Nous sommes là pour servir la totalité de la société, des peuples de Turquie, sans faire aucune discrimination. Nous sommes prêts à donner nos vies pour cela. Et nous ne cillerons pas devant votre tyrannie, votre violence. Chers frères et sœurs, en ces jours si difficiles, ce que je peux vous dire ceci : les douleurs vont et viennent. Plus les douleurs sont partagées, moins elles pèsent. Ce qui reste, ce sont les amitiés, notre humanité. Ne perdons jamais cela. N’agissons pas par haine, par désir de vengeance. Nous savons bien, en Turquie les opprimés ont toujours souffert, tout au long de notre histoire. D’autres identités (culturelles) aussi ont souffert. La seule solution pour sortir de ce cycle vicieux, est de se donner la main. En ces jours si durs, unissons-nous autour de nos douleurs, de notre humanité. Je ne dis pas « unissons-nous autour de HDP », je ne dis pas « unissons-nous autour de telle ou telle identité précise, de telle obédience politique ». Unissons-nous en tant qu’êtres humains, tels que nous sommes nés tous, tels que Dieu nous a faits.

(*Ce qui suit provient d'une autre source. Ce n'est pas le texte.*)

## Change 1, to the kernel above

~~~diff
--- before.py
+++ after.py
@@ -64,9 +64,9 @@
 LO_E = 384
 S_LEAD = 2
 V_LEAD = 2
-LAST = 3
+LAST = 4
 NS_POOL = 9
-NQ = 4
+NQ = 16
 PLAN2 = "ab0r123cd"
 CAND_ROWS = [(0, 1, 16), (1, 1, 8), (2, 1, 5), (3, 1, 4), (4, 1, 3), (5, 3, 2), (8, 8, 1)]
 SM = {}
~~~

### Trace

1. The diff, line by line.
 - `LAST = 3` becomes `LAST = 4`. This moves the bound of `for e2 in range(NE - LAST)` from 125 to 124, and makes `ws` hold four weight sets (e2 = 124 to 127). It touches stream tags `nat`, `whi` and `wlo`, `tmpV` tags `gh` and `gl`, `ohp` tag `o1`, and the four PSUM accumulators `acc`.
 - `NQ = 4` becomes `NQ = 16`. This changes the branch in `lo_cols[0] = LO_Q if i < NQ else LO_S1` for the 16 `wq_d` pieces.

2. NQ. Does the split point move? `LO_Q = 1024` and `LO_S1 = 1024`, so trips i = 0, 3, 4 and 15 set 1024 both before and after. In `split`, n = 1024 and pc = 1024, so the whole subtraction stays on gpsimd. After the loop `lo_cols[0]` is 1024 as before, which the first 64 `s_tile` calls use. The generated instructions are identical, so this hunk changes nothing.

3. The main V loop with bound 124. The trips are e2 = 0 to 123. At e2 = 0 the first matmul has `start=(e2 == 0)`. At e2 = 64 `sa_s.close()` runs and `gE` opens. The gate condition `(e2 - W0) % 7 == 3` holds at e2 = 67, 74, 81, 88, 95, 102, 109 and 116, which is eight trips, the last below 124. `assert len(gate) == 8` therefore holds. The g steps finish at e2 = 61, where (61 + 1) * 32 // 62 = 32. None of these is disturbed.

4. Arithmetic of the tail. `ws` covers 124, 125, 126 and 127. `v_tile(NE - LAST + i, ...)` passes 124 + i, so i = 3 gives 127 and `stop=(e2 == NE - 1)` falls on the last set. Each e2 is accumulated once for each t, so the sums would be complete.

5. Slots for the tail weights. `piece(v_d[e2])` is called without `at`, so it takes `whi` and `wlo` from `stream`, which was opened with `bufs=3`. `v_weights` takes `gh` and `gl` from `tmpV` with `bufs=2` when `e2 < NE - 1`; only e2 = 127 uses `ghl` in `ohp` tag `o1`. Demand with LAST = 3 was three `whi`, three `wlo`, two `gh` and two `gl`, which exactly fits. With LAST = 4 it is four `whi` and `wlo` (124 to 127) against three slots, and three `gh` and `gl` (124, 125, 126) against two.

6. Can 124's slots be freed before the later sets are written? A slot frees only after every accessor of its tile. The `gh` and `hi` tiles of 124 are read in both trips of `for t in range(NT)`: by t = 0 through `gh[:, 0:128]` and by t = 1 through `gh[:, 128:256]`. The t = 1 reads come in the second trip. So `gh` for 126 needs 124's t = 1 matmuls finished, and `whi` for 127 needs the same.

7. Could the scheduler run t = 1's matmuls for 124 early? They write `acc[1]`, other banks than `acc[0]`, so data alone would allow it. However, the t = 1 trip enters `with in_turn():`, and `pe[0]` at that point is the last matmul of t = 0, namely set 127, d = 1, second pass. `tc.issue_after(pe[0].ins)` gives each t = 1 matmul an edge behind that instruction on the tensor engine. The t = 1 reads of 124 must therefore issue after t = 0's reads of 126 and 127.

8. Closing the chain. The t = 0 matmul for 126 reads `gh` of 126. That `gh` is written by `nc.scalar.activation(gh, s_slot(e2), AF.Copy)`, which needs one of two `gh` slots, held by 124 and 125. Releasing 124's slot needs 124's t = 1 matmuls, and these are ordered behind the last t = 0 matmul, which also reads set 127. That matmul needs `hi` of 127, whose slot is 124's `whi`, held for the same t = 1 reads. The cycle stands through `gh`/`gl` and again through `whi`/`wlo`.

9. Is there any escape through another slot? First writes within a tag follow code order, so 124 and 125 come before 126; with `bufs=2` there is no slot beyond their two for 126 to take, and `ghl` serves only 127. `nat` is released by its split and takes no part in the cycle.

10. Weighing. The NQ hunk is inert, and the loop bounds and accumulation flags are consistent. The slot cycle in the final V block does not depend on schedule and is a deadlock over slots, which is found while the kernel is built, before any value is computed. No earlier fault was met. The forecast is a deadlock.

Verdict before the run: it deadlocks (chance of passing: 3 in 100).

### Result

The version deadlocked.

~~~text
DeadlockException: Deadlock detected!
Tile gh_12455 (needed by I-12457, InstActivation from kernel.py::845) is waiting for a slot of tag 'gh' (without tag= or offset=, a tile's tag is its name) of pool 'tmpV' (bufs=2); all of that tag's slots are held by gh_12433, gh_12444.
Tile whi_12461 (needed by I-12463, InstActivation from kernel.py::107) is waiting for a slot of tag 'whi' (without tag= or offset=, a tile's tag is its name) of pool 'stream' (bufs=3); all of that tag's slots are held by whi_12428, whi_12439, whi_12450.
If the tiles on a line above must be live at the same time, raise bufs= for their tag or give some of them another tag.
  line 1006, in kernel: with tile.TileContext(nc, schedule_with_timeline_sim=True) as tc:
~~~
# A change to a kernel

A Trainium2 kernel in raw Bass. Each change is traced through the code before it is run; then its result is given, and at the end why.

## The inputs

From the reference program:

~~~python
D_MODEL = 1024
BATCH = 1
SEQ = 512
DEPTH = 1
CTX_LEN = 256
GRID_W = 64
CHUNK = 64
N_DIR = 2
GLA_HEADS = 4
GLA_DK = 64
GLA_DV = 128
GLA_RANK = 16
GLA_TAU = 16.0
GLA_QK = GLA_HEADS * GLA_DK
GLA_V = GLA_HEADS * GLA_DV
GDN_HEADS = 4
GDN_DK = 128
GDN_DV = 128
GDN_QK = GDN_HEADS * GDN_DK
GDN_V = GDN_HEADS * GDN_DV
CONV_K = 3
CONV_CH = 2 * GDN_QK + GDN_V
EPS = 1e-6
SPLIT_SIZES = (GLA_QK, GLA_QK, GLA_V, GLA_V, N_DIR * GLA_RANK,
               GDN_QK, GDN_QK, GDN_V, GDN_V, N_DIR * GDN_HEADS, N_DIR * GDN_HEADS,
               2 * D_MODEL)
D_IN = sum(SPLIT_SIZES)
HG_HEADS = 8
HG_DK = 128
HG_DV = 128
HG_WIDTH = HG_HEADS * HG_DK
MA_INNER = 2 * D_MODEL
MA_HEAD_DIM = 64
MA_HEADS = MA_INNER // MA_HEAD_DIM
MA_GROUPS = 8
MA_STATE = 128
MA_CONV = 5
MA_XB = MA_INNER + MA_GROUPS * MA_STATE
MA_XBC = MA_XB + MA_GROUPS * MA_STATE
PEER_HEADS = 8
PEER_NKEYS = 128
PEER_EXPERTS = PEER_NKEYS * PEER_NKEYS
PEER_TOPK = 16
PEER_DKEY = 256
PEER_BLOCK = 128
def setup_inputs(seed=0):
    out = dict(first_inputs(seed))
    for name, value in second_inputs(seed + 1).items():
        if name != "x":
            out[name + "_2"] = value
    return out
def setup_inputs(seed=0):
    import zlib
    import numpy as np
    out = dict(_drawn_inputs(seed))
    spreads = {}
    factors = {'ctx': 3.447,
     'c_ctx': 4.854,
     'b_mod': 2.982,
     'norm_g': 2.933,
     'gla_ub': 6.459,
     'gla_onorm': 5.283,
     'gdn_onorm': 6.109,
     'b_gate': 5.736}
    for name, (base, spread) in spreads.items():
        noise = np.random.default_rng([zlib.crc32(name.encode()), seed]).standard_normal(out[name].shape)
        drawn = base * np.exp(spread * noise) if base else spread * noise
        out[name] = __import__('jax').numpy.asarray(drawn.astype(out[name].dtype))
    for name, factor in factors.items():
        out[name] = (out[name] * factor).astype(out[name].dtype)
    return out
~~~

Nous sommes tous des êtres humains avant tout. Ces jours difficiles seront derrière nous, vous verrez. Et pour la mémoire de nos camarades morts à Ankara, nous instaurerons la paix dans notre pays. Ne perdez pas espoir. C’est notre espoir en la paix qui nous permet de tenir debout. Mes condoléances à nous tous. Je vous souhaite de la patience, je demande la grâce de Dieu pour notre camarade décédé, pour tous nos camarades. Et de la patience pour ceux qui restent. Merci et merci mes frères [aux équipes de son]."